Cardiac magnetic resonance for assessment of cardiac structure and function after renal transplantation in patients with end-stage renal disease

Wei Wang; Xue-feng NI; Li QI; Chang-sheng Zhou; Meng-jie LU; Ke-nan Xie; Ji-qiu Wen; Long-jiang Zhang; Guang-ming LU

Return

Cardiac magnetic resonance for assessment of cardiac structure and function after renal transplantation in patients with end-stage renal disease

VernacularTitle: 终末期肾病患者肾移植术后心脏结构和功能的心脏磁共振评价
Author: Wei WANG ¹ ; Xue-feng NI ² ; Li QI ¹ ; Chang-sheng ZHOU ¹ ; Meng-jie LU ¹ ; Ke-nan XIE ² ; Ji-qiu WEN ² ; Long-jiang ZHANG ¹ ; Guang-ming LU ¹
Author Information

1. Department of Medical Imaging,ingling Hosptal,Nanjing University School of Medicine / General Hospital of Eastern Theater Command, PLA, Nanjing 210002, Jiangsu,China
2. National Clinical Research Center of Kidney Diseases,Jingling Hosptal,Nanjing University School of Medicine / General Hospital of Eastern Theater Command, PLA, Nanjing 210002, Jiangsu,China
Publication Type:Journal Article
Keywords: uremic cardiomyopathy; cardiac magnetic resonance; end-stage renal disease; native T1 relaxation times; diffuse myocardial fibrosis
From: Journal of Medical Postgraduates 2019;32(4):374-379
CountryChina
Language:Chinese
Abstract: Objective Few clinical studies have been reported on the reversibility of uremic cardiomyopathy (UC) after renal transplantation.

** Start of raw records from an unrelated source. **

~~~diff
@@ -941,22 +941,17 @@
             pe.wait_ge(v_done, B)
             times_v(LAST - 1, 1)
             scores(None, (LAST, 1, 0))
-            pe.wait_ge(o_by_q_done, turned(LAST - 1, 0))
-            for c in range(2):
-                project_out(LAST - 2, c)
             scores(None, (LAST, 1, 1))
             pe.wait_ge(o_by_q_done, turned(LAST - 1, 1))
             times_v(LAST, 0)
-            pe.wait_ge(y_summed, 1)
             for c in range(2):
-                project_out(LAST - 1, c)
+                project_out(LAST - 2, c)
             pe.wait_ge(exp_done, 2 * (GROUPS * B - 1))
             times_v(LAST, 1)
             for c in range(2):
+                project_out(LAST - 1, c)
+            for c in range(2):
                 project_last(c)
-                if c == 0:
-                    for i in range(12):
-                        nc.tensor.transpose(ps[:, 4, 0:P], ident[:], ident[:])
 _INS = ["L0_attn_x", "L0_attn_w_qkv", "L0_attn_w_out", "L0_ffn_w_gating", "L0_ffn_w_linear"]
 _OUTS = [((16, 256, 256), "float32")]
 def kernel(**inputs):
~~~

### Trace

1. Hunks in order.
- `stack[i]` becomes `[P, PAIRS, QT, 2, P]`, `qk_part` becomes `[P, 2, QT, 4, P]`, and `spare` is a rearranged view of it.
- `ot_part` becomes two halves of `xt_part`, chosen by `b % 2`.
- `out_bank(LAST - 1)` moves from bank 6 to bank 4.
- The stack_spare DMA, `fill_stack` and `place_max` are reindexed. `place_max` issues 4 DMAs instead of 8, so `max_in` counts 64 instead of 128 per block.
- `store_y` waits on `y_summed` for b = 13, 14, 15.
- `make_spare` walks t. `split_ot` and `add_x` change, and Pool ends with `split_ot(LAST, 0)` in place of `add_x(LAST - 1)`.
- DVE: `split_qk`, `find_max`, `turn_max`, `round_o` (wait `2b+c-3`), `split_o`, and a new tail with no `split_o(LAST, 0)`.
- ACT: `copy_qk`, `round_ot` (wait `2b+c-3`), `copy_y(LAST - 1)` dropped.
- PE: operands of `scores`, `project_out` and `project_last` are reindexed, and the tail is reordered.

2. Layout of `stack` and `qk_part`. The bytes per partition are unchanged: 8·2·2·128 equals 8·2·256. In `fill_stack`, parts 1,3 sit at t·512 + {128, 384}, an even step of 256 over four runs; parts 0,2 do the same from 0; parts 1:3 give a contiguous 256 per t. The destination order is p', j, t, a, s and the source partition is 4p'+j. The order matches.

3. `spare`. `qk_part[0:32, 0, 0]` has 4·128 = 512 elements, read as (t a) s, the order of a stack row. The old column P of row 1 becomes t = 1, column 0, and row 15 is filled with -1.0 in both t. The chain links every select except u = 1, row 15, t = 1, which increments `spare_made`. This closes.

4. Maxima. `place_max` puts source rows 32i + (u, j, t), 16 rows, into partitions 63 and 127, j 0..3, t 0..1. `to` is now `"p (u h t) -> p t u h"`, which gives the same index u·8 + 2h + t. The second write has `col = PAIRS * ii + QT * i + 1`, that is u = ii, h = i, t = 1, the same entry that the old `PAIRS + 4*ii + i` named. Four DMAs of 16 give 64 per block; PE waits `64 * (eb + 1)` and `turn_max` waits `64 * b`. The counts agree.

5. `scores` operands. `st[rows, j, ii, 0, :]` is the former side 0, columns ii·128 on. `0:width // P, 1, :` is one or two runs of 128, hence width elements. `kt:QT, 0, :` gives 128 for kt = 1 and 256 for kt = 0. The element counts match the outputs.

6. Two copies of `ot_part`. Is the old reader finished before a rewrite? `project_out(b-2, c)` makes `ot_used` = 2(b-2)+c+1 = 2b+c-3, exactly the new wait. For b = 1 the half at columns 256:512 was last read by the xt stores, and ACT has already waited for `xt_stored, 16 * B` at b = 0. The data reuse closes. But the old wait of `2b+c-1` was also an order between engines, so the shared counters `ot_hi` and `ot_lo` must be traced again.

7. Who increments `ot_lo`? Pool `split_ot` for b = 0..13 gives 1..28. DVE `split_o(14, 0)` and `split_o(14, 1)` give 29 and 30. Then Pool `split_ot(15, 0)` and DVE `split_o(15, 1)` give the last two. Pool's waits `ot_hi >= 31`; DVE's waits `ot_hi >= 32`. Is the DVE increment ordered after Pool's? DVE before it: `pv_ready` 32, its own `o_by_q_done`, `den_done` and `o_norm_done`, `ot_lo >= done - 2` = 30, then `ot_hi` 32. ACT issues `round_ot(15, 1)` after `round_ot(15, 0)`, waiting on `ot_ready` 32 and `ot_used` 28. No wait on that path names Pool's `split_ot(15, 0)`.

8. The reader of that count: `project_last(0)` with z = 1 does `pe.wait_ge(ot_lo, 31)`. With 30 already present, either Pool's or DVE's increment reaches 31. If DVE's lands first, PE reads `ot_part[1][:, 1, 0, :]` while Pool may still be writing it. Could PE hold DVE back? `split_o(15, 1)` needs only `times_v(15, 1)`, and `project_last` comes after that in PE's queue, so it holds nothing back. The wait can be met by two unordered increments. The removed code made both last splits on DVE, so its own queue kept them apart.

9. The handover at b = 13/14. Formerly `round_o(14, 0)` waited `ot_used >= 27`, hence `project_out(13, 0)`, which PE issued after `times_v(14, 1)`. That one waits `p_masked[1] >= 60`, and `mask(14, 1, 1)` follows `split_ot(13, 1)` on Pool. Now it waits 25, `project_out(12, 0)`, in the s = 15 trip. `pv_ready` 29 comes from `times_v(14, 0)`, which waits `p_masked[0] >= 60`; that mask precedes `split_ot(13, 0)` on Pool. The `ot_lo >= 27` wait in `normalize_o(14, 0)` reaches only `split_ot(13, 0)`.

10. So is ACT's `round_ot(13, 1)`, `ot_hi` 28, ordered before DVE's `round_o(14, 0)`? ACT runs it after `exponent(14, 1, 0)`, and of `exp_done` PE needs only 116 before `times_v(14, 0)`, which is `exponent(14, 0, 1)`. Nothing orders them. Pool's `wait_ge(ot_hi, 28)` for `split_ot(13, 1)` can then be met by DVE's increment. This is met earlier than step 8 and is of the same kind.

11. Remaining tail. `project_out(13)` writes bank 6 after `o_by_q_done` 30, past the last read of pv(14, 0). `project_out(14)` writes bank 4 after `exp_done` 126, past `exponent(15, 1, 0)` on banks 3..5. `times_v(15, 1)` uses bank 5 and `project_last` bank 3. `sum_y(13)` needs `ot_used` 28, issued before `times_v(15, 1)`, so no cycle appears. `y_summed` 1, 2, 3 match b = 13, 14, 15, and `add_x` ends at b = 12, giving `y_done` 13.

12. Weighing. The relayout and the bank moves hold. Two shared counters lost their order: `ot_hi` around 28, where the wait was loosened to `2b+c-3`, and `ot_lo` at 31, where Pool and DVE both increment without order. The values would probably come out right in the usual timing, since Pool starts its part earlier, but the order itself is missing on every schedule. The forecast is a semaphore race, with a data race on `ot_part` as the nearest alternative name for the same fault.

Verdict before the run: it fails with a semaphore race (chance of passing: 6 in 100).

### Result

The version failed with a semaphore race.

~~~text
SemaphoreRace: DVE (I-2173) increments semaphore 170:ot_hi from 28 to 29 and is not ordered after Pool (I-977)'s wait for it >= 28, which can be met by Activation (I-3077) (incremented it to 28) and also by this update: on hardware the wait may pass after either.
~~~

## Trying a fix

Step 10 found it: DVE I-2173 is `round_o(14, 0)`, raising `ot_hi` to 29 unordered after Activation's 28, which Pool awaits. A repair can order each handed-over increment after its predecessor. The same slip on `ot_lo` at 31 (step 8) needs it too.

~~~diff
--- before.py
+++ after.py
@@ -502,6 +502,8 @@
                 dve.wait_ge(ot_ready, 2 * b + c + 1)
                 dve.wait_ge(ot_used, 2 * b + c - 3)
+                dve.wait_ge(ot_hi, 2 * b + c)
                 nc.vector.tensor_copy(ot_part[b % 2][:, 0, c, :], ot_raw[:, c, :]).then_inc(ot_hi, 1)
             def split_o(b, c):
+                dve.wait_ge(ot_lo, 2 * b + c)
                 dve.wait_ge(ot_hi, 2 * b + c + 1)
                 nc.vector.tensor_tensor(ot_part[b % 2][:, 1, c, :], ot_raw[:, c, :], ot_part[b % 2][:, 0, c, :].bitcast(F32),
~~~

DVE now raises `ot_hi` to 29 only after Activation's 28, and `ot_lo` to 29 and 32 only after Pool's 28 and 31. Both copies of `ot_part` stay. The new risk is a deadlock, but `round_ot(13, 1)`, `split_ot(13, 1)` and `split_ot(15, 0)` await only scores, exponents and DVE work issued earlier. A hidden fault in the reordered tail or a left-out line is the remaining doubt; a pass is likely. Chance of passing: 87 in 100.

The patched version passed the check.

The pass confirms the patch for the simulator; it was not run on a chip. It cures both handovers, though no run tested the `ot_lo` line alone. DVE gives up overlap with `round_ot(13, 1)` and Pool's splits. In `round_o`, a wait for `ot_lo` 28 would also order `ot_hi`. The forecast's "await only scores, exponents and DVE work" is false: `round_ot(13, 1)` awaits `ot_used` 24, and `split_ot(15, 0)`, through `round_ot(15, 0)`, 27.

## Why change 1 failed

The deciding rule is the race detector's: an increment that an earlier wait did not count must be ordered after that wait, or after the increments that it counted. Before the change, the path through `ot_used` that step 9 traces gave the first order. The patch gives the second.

This article aimed to investigate the cardiac structure and function of end-stage renal disease (ESRD) patients undergoing renal transplantation using cardiac magnetic resonance (CMR). Methods This study included 38 ESRD patients undergoing renal transplantation in the National Clinical Research Center for Kidney Diseases, General Hospital of Eastern Theater Command, from September 2015 to February 2017. All the patients received initial CMR examination at 1－2 days before renal transplantation and during the postoperative follow-up. At the median follow-up time of 3.5 (3.4-3.7), 7.0 (3.7-9.5) and 8.4 (7.1-12.7) months, we recorded the CMR parameters, including the left ventricular end-diastolic volume (LVEDV), end-systolic volume (LVESV), end-diastolic mass (LVEDM), end-systolic mass (LVESM), ejection fraction (LVEF), and native myocardial T1 relaxation time, and compared the parameters obtained before and after surgery. Results Twenty-five of the patients completed the postoperative follow-up, who averaged 27.5 years of age, with no history of diabetes mellitus or ischemic heart disease, and treated by dialysis for 1.7 (1.5-2.2) years. At 7.0 months after renal transplantation, as compared with the baseline, the patients showed significant decreases in the LVEDV ([96.7 ± 22.8] vs [83.4 ± 17.4] mL/m², P < 0.05), LVESV ([44.3 ± 14.8] vs [33.0 ± 10.9] mL/m², P < 0.05) and LVEDM ([67.1 ± 24.2] vs [59.0 ± 17.0] mL/m², P < 0.05), but an increase in the LVEF ([54.1 ± 10.6] % vs [60.9 ± 9.6] %, P < 0.01). The LVEDV and LVESV were also remarkably lower at 3.5 and 8.4 months than the baseline (P < 0.001), and so were the left ventricular at basal, mid, apical and global native T1 relaxation times at 3.5, 7.0 and 8.4 months (P < 0.05). Conclusion For young ESRD patients with no history of diabetes mellitus or ischemic heart disease and on short-term dialysis, left ventricular dilatation, systolic dysfunction and diffuse myocardial fibrosis are reversible after renal transplantation. Native T1 relaxation time can be used as a sensitive indicator to evaluate the degree of diffuse myocardial fibrosis in ESRD patients.